Быть атаманом он наказал сам себе. Никто его не выбирал, никто даже не знал его толком. Насенычев был из местных, но долго отсутствовал, вернулся жить в родительский дом только с началом горбачевской перестройки. Злые языки даже болтали, что он где-то сидел по мокрому делу, потому и не возвращался. Подозрительный мужичок, мололи упомянутые языки, чужой насквозь, хоть и из местных…
Насенычев на все разговоры – ноль внимания и лопату презрения. Для начала он собственноручно пошил себе казачью форму старорежимного образца, на которую нацепил современные погоны старшего прапорщика, орден «Красной Звезды» и медаль «За отвагу». Оказалось, нигде он не сидел, а служил в армии на сверхсрочной. Причем три года – в Афганистане, где и получил боевые награды. Вообще, мужик оказался разумный и бравый, как дедова шашка, забытая на чердаке. Мог рассказать причудливую бывальщину и толково, обстоятельно убедить в своей правоте. Однако его долго не воспринимали всерьез. Мол, играет, конечно, «спектаклю крутит», толкуя о казацких традициях и общинном самоуправлении. Ну и пусть играет, чем бы дитя ни тешилось, лишь бы не мылом и веревкой…
Постепенно злые языки примолкли. Насенычев гнул свою линию твердо. Для начала собрал возле себя молодых парней в казацкую дружину, тоже одел всех в форму, начал устраивать военные игрища и одновременно пресекать безделье и пьянки дружинников публичными порками. Самое удивительное, что буйная молодежь, управы на которую не было и не предвиделось, начала и слушаться, и терпеть, и даже подчиняться вполне охотно. Играют, да! Так ведь не в папу-маму-голопузика, не в налей-выпей – хорошими ведь играми забавляются, соглашались старшие.
Постепенно старший прапорщик набирал все больший авторитет. Люди постарше тоже включались в его игру. Чем плохо-то? – рассуждали все. Насенычев, кубыть, дело гутарит, а главное – делает по уму-разуму. Он же не сам по себе, а с народом. Сходы общестаничные устраивает, на майдане, честь честью, все общество выслушает, стариков седобородых рассудить попросит, а только опосля приговаривает. И то сказать – в станицах порядок появился, мужики вспомнили, что они кормильцы и воины, пьяными, как раньше, среди дня не лытают, за это розги.
А нашему мужику – только от водки отстать! Уж он тогда от нечего делать за хозяйство возьмется, рассуждали станичники, да еще как возьмется… Опять же эти, из подземелья, войной грозят, Насенычев зря предупреждать не станет. Тут не до баловства, когда война на пороге, тут надо и себя держать и границу, прав атаман. На выборах, которые тот все-таки устроил через некоторое время, Насенычев уже заслуженно получил атаманскую булаву с общим поклоном.
Да, порядок у казаков удивил Сашу. Откровенно удивил.
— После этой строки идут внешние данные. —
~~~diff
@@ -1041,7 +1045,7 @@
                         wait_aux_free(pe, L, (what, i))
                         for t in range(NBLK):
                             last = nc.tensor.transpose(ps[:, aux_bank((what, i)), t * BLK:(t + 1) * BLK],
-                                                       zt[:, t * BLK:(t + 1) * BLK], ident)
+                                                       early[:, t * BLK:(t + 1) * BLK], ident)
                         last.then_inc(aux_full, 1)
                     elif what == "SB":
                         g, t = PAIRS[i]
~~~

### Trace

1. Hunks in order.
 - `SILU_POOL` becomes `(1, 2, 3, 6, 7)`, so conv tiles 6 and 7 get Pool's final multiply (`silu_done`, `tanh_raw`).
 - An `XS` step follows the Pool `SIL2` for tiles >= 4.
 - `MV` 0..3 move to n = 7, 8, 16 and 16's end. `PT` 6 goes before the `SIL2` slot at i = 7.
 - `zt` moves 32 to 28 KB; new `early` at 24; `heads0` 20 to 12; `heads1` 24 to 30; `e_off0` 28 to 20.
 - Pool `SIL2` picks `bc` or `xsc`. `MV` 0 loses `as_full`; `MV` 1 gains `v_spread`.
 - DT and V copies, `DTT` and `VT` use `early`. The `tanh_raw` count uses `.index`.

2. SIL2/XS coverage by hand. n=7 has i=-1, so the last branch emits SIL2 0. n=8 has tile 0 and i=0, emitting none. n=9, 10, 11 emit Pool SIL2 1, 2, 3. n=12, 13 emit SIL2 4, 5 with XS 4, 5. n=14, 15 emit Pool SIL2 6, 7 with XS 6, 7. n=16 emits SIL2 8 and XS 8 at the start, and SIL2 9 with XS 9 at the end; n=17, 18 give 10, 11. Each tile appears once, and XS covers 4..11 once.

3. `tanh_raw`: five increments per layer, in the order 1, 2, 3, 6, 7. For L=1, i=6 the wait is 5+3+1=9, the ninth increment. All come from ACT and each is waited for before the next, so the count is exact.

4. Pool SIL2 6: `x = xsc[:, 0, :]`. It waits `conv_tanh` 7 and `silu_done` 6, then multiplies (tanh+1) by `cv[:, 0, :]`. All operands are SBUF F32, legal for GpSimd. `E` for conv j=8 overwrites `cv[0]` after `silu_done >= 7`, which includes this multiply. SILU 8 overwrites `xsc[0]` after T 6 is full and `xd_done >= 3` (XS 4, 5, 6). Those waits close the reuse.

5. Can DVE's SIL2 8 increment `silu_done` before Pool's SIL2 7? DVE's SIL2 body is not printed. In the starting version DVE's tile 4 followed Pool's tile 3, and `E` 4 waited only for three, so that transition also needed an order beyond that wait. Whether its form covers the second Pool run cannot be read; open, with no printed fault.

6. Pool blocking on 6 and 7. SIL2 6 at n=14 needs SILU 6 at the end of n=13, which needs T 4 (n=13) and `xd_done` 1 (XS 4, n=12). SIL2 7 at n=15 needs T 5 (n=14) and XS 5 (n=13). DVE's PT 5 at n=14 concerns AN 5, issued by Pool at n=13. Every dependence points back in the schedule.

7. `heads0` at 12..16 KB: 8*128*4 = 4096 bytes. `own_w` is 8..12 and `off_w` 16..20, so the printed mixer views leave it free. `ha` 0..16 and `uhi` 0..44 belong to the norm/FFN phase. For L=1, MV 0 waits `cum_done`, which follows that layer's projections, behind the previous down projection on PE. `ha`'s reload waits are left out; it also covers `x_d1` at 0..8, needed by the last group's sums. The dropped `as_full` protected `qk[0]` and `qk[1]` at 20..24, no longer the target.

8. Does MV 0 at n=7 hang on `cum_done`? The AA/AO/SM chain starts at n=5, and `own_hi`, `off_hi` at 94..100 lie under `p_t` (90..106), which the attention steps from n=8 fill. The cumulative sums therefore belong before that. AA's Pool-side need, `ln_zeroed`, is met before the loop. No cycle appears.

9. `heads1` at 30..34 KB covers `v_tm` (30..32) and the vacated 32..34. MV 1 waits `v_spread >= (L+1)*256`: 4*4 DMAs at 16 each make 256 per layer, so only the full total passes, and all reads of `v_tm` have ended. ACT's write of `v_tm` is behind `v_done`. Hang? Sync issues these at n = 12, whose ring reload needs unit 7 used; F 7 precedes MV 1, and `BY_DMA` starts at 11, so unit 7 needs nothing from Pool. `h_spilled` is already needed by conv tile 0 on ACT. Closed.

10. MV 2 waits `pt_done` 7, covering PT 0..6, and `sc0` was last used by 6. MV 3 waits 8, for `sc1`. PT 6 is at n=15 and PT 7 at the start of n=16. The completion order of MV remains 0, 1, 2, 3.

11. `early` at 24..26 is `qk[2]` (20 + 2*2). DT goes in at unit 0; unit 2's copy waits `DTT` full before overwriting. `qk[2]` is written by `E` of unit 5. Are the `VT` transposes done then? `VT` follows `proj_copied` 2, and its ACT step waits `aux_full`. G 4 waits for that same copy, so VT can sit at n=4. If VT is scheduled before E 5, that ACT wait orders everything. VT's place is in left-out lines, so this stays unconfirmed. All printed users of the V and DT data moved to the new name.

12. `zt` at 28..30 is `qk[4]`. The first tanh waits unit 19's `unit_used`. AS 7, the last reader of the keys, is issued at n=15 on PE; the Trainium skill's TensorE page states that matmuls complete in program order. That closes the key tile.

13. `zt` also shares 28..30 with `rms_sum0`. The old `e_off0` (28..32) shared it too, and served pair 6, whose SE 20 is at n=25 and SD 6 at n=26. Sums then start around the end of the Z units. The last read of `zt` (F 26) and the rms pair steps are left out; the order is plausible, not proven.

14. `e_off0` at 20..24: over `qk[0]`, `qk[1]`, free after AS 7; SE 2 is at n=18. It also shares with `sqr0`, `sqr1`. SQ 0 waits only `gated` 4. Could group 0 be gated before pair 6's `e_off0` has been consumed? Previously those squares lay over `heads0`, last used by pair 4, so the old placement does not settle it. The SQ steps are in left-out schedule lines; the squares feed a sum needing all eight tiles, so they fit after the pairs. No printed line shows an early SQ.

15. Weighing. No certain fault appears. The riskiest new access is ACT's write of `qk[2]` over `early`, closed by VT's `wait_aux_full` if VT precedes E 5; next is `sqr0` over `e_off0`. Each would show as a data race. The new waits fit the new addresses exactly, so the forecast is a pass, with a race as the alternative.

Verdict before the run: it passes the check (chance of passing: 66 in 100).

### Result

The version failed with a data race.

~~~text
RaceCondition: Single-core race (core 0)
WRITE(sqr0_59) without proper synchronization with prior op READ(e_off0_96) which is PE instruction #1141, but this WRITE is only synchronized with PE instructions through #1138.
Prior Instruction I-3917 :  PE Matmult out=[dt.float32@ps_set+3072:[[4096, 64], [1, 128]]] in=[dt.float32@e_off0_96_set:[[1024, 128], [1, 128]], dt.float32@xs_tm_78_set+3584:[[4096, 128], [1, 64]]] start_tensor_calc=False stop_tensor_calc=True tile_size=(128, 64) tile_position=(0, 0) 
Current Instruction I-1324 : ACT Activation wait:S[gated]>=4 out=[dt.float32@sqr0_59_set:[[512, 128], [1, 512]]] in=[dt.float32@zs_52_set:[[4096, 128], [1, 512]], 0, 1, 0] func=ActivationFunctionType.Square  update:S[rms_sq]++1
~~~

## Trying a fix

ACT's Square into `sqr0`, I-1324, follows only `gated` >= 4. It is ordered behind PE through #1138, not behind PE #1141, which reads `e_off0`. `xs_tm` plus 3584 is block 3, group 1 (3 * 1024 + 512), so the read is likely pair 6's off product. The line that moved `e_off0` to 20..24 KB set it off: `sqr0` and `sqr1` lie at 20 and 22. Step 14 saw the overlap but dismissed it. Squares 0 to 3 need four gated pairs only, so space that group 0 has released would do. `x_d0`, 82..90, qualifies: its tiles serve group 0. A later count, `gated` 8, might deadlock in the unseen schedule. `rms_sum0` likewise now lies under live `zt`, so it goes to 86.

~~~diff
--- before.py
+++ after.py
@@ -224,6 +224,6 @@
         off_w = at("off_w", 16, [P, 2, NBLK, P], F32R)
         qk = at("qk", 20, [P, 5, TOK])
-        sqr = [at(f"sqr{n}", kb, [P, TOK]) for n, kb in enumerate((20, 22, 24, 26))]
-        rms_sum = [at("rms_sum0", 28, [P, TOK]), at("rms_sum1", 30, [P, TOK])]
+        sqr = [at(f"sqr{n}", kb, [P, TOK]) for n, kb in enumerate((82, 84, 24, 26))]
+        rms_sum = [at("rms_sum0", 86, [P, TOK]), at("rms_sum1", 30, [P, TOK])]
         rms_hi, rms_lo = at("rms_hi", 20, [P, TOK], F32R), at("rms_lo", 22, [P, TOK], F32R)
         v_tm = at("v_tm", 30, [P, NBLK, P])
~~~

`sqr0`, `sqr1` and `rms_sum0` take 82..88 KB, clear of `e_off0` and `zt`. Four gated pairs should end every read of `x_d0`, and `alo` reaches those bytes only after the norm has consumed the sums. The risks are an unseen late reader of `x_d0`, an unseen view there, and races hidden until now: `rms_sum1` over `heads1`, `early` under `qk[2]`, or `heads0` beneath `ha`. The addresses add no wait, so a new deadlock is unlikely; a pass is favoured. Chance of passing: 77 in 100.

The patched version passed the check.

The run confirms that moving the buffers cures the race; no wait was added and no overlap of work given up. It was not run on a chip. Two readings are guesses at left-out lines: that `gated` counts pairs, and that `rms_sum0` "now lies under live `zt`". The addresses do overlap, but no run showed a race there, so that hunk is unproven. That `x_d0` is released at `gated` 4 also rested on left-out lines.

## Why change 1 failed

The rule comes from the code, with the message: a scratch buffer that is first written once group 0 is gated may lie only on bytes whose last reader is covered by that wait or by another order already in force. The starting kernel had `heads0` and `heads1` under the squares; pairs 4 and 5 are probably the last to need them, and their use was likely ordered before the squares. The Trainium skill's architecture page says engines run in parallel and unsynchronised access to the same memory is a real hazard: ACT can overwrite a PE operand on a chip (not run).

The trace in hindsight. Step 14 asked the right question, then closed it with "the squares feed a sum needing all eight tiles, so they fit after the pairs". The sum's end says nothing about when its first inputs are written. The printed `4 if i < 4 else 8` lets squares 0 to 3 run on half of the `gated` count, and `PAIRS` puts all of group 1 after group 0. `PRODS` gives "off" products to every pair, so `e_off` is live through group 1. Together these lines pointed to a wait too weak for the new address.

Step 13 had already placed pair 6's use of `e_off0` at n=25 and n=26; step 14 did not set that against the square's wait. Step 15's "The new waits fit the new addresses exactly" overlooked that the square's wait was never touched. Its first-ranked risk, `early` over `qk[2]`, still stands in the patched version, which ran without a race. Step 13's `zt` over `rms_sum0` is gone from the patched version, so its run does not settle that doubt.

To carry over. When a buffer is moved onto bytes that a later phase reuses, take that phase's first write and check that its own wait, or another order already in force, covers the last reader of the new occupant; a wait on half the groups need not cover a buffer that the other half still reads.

Конечно, военный уклад – это просто, понятно, каждый знает свое место в строю и порядковый номер при поголовном расчете, думал он потом. А с другой стороны, может, Насенычев действительно прав со своим раз-два-равняйсь… Только так и можно в стране, где деспотия всегда являлась не формой правления, а исходом от собственной безалаберности за широкую спину хозяина и благодетеля…
Глава 7
Остальных пассажиров Саша и Ирка нашли на постое в общественной избе. Так назывался огромный дом, выходящий окнами на широкую травяную площадь для общестаничных сходов. Пассажиры расположились вполне прилично, лучше, чем в иных гостиницах. Дощатая перегородка разделяла избу на женскую и мужские половины. Внутри было чисто, просторно, большая русская печь украшена изразцами, резные деревянные кровати застелены свежим бельем. Все лучше, чем сидеть на озерном берегу, коптиться у дымного костра и любоваться на обескрыленный вертолет, согласился Саша.
Судя по лицам, их товарищи по несчастью чувствовали себя неплохо. Есть их поедом или консервировать впрок, похоже, никто не собирался. Наоборот – кормили от пуза и весело, но ненавязчиво расспрашивали, как оно там, на Большой Земле…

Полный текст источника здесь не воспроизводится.